▸ ABOUT THIS EXERCISE: Scan the entries below for the word "times". Copy out every line in which it occurs.

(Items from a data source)
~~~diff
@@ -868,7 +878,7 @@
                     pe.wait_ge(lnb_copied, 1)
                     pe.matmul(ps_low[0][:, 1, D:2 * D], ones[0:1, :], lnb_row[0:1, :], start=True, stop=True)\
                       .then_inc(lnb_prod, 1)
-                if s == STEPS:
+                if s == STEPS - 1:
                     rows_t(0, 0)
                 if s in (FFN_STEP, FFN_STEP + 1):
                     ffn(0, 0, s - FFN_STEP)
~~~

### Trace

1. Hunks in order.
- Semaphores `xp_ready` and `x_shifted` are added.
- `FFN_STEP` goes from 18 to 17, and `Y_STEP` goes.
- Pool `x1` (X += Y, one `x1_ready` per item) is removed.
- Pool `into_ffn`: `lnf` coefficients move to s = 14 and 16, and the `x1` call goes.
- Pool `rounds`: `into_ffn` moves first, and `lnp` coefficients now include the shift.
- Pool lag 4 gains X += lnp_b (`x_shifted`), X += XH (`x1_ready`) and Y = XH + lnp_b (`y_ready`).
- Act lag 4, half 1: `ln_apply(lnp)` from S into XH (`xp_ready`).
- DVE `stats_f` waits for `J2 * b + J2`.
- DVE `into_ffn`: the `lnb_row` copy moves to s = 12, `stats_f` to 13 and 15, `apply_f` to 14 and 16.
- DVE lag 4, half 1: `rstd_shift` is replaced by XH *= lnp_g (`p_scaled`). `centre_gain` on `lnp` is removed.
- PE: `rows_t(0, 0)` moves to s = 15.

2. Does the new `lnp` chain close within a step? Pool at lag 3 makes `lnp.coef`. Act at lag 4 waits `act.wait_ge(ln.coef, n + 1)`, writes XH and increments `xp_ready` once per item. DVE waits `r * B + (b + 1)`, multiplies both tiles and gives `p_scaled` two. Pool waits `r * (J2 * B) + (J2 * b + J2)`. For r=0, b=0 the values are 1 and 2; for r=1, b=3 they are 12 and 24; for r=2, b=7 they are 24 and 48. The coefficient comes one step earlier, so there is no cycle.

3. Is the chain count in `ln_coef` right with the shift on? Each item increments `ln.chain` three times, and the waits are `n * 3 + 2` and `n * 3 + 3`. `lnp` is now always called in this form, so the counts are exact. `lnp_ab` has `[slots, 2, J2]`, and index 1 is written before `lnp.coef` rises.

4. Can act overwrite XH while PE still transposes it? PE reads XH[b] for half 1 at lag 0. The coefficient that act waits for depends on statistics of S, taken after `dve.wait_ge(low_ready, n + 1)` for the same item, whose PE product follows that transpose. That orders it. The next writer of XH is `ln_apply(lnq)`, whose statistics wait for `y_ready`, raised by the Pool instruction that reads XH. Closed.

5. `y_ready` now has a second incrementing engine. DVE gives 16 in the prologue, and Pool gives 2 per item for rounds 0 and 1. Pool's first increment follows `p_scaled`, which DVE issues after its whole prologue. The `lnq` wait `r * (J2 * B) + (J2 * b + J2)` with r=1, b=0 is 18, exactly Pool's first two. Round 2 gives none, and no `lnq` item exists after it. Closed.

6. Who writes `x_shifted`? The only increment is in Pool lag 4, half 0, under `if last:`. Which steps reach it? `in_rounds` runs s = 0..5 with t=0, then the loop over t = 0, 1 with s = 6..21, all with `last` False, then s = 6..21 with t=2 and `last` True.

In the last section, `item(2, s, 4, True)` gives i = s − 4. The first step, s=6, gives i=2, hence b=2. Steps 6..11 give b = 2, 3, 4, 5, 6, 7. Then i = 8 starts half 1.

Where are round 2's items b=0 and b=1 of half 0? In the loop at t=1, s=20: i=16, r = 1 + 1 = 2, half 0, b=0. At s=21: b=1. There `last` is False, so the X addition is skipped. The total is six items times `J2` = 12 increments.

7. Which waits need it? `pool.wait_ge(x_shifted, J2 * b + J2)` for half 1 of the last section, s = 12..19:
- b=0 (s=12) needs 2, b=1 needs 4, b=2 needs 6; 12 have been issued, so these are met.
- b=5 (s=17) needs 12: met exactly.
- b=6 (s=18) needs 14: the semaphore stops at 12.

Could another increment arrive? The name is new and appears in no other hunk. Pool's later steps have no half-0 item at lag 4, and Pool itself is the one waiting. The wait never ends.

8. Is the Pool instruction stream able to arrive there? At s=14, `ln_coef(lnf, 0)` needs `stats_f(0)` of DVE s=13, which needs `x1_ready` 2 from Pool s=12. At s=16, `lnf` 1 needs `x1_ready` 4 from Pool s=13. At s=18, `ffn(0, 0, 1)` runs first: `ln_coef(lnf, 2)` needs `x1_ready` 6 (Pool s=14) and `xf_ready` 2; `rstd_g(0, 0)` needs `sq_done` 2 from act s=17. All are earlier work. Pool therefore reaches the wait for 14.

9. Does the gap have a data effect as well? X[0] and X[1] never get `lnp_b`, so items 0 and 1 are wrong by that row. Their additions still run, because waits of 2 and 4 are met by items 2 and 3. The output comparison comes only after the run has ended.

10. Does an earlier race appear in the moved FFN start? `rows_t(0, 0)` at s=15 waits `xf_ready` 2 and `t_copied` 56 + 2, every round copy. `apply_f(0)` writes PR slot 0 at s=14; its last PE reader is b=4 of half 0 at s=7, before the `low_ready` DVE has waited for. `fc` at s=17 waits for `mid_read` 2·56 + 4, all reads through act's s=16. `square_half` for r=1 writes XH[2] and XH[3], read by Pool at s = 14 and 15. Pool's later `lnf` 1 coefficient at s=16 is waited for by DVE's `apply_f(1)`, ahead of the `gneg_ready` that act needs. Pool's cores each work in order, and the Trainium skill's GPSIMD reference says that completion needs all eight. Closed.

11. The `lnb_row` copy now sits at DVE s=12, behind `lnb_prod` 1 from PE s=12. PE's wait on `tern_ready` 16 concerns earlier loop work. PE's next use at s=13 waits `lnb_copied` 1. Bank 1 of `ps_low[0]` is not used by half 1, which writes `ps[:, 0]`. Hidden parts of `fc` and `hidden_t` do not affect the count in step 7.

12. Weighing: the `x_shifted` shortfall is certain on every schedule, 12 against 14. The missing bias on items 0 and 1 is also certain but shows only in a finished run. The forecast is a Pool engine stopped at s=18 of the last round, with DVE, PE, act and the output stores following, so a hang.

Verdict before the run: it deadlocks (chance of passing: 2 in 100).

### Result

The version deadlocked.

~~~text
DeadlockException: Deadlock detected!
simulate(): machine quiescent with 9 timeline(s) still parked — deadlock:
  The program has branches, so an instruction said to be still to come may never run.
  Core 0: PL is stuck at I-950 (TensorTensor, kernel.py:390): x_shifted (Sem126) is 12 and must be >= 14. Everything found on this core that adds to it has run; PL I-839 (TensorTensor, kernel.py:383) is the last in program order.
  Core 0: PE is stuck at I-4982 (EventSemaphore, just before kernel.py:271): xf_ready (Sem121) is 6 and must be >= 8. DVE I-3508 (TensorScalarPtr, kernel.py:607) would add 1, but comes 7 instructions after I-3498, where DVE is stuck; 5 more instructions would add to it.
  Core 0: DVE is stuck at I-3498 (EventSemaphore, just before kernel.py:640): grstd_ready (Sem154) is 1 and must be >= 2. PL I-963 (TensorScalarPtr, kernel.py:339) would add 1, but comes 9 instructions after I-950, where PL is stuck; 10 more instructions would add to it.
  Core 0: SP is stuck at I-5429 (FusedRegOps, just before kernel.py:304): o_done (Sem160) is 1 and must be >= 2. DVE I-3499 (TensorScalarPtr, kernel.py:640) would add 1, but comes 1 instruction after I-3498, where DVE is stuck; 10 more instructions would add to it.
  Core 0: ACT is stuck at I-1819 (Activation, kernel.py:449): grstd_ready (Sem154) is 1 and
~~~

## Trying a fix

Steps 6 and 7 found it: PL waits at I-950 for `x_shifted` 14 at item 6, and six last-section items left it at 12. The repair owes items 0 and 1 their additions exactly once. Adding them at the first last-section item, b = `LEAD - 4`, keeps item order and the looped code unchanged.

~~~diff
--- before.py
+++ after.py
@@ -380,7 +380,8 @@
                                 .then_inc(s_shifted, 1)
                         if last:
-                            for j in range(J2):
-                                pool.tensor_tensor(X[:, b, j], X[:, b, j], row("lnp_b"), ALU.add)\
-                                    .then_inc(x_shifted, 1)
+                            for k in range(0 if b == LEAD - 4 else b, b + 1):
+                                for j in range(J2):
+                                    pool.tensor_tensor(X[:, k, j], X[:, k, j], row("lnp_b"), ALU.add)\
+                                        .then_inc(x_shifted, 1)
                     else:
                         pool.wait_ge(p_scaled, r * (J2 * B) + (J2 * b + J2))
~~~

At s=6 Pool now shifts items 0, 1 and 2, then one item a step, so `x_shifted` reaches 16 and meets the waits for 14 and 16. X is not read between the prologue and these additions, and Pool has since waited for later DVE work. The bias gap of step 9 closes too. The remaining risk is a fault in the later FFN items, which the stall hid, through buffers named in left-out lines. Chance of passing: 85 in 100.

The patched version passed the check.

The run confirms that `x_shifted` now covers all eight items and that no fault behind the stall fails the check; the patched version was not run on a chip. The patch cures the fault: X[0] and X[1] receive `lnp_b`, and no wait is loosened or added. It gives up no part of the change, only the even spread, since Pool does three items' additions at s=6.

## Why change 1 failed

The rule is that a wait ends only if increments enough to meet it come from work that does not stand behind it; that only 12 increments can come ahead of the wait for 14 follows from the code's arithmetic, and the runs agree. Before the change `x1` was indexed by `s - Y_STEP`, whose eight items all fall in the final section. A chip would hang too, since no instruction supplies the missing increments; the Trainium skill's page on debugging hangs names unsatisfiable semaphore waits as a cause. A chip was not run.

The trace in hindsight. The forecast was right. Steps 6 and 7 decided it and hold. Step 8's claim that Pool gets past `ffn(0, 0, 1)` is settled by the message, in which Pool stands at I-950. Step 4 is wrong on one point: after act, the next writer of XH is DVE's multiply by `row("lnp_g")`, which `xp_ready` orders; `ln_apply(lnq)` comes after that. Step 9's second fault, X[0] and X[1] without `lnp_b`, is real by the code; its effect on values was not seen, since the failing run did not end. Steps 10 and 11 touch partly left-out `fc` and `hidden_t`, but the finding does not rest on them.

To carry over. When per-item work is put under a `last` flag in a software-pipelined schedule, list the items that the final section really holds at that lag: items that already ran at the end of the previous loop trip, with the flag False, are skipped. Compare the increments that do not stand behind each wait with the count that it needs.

---

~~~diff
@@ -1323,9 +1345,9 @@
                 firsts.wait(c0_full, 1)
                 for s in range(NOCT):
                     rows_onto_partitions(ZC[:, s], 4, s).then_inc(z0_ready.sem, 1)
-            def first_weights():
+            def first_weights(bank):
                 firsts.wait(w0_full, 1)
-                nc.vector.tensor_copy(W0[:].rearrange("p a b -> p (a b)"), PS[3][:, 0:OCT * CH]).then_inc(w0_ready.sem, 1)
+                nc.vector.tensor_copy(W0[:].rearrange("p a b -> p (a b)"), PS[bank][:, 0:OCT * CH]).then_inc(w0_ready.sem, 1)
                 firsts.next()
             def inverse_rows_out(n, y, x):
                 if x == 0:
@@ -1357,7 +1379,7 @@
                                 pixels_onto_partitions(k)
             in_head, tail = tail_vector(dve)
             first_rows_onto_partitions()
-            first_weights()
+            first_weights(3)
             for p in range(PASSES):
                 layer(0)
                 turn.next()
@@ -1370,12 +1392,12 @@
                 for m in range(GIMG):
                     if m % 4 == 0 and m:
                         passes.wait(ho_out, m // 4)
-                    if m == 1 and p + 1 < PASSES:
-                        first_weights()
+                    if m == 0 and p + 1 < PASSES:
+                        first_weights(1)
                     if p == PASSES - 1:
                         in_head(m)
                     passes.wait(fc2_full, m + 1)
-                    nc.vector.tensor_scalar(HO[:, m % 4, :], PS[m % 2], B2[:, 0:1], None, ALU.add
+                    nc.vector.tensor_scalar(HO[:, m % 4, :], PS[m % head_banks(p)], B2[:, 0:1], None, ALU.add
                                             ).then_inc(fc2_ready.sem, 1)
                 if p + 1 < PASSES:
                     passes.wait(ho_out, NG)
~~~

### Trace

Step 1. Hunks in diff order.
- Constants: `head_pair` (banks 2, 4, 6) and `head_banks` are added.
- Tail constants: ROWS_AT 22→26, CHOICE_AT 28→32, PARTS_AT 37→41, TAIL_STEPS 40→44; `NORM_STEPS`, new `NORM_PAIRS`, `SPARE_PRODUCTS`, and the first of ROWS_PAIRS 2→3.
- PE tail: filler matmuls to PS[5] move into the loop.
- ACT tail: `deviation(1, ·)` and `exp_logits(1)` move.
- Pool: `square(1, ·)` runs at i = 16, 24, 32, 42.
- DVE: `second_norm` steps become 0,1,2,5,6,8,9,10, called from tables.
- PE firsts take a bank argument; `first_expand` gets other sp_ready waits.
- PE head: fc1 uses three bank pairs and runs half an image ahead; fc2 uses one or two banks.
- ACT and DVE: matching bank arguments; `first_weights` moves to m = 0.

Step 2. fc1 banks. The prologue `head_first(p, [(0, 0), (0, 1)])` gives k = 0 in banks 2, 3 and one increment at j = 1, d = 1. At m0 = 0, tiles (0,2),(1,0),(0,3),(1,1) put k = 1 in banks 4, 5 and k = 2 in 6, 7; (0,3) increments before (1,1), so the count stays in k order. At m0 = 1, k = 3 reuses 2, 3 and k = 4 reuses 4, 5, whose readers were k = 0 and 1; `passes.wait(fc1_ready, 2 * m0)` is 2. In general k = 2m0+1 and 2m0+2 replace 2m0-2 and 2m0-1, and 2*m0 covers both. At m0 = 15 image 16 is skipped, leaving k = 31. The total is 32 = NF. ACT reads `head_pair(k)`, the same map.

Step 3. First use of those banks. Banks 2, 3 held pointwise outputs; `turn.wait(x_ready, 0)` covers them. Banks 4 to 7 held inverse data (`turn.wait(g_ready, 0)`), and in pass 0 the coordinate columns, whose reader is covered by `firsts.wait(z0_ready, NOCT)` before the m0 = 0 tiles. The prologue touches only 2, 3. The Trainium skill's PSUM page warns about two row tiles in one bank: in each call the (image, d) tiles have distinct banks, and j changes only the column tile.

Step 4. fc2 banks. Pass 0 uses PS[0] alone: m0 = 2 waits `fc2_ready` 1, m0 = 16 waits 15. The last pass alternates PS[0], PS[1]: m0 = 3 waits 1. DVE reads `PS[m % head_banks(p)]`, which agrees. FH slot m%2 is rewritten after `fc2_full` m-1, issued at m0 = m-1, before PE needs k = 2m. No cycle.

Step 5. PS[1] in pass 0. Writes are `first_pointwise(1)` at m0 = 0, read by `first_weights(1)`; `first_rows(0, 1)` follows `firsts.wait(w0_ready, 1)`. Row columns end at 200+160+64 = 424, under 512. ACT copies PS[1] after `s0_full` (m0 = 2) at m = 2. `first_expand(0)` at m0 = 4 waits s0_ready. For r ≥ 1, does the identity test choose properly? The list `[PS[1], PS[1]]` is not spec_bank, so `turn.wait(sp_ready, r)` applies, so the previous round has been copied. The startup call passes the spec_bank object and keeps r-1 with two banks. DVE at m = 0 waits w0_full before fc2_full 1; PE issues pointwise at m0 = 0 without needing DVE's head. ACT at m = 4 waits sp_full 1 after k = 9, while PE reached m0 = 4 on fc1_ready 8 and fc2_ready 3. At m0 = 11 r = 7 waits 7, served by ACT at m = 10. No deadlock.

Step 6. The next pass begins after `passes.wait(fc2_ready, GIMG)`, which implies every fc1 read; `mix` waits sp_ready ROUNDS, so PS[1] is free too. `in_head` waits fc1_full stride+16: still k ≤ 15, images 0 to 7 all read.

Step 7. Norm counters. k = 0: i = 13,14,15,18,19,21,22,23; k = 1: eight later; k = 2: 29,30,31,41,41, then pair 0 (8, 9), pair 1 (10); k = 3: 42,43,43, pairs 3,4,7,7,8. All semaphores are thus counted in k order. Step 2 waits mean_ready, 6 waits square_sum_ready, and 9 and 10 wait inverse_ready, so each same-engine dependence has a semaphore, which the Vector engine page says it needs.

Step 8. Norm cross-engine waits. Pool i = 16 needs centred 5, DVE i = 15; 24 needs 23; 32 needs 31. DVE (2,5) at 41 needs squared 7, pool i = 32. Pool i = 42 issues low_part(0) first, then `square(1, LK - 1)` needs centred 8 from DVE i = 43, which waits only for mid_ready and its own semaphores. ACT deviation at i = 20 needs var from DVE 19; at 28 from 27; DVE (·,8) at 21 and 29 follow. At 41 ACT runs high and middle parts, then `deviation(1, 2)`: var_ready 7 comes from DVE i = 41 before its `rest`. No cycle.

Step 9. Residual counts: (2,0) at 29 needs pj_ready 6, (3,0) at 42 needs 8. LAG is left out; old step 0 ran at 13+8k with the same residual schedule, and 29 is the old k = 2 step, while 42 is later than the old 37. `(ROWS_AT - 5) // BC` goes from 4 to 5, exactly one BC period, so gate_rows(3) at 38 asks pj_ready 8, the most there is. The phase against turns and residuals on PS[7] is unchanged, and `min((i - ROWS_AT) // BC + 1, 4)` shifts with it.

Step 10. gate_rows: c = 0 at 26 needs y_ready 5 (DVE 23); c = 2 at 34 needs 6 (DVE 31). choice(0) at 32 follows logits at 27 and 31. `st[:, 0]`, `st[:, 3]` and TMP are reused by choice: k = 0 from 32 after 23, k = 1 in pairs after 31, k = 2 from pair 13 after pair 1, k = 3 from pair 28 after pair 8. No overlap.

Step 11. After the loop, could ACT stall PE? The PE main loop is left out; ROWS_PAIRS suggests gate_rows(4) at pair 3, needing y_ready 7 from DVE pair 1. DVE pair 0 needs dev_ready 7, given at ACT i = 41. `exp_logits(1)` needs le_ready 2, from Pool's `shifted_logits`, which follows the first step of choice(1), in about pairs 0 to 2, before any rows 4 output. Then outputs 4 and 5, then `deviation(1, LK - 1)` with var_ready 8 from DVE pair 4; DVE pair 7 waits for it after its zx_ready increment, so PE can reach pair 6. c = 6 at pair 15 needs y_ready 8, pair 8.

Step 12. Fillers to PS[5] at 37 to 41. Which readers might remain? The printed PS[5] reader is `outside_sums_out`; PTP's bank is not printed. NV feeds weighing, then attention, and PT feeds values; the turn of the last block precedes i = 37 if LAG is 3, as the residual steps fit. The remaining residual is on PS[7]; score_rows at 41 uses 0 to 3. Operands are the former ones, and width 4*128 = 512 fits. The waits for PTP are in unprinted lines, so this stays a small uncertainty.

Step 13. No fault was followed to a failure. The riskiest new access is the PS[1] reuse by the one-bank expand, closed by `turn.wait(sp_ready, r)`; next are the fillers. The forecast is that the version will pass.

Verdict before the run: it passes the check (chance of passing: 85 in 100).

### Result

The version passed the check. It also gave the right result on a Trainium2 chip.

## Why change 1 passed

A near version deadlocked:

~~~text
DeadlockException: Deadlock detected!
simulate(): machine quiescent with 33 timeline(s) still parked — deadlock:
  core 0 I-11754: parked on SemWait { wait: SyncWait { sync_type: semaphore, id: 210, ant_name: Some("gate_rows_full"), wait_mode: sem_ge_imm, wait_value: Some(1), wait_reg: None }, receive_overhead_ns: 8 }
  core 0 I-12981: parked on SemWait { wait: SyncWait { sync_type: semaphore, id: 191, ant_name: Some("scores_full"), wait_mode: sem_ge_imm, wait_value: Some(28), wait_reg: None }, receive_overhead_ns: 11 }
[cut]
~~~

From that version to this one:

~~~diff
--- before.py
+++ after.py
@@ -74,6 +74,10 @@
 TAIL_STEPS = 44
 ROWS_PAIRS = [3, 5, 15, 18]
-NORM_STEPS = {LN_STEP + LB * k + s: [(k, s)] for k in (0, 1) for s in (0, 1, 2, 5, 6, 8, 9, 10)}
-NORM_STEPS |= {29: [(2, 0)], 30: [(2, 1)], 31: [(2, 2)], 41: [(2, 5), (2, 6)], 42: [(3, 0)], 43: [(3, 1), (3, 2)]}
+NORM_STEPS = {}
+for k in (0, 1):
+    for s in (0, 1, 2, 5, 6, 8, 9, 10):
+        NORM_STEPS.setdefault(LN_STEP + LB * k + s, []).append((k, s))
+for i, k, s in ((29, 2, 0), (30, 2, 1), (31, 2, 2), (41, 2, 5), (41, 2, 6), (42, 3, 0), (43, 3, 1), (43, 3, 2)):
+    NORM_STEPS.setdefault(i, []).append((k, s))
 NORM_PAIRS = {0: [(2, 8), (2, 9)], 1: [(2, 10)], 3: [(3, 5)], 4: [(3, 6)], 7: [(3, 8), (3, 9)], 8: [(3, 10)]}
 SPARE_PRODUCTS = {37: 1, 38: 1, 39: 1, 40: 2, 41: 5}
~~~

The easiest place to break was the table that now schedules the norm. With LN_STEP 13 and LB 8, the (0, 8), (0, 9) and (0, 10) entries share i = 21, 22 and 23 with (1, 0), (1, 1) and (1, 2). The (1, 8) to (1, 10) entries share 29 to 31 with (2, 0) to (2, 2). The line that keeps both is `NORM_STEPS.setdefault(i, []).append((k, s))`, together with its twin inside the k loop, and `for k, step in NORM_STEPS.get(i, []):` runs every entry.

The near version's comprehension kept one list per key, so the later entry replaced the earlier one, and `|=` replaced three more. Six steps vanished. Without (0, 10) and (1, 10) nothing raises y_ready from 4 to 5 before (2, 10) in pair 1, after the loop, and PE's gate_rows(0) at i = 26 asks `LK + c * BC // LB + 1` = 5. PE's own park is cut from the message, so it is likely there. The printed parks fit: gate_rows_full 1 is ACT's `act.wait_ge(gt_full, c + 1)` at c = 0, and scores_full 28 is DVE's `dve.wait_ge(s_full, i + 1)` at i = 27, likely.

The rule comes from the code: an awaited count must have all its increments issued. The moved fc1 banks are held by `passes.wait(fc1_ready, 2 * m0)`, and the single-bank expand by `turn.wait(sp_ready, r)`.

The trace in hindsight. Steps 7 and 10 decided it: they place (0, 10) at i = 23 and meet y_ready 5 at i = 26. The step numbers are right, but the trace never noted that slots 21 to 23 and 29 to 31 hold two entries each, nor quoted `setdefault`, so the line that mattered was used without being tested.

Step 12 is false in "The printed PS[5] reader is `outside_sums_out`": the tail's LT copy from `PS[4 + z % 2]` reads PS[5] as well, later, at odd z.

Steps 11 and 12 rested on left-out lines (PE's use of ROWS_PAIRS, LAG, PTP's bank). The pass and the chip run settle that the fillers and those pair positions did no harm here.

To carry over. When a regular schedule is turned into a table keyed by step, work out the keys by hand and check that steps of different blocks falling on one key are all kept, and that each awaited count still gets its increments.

▸ ANSWER SPACE:
3. Is the chain count in `ln_coef` right with the shift on? Each item increments `ln.chain` three times, and the waits are `n * 3 + 2` and `n * 3 + 3`. `lnp` is now always called in this form, so the counts are exact. `lnp_ab` has `[slots, 2, J2]`, and index 1 is written before `lnp.coef` rises.
Where are round 2's items b=0 and b=1 of half 0? In the loop at t=1, s=20: i=16, r = 1 + 1 = 2, half 0, b=0. At s=21: b=1. There `last` is False, so the X addition is skipped. The total is six items times `J2` = 12 increments.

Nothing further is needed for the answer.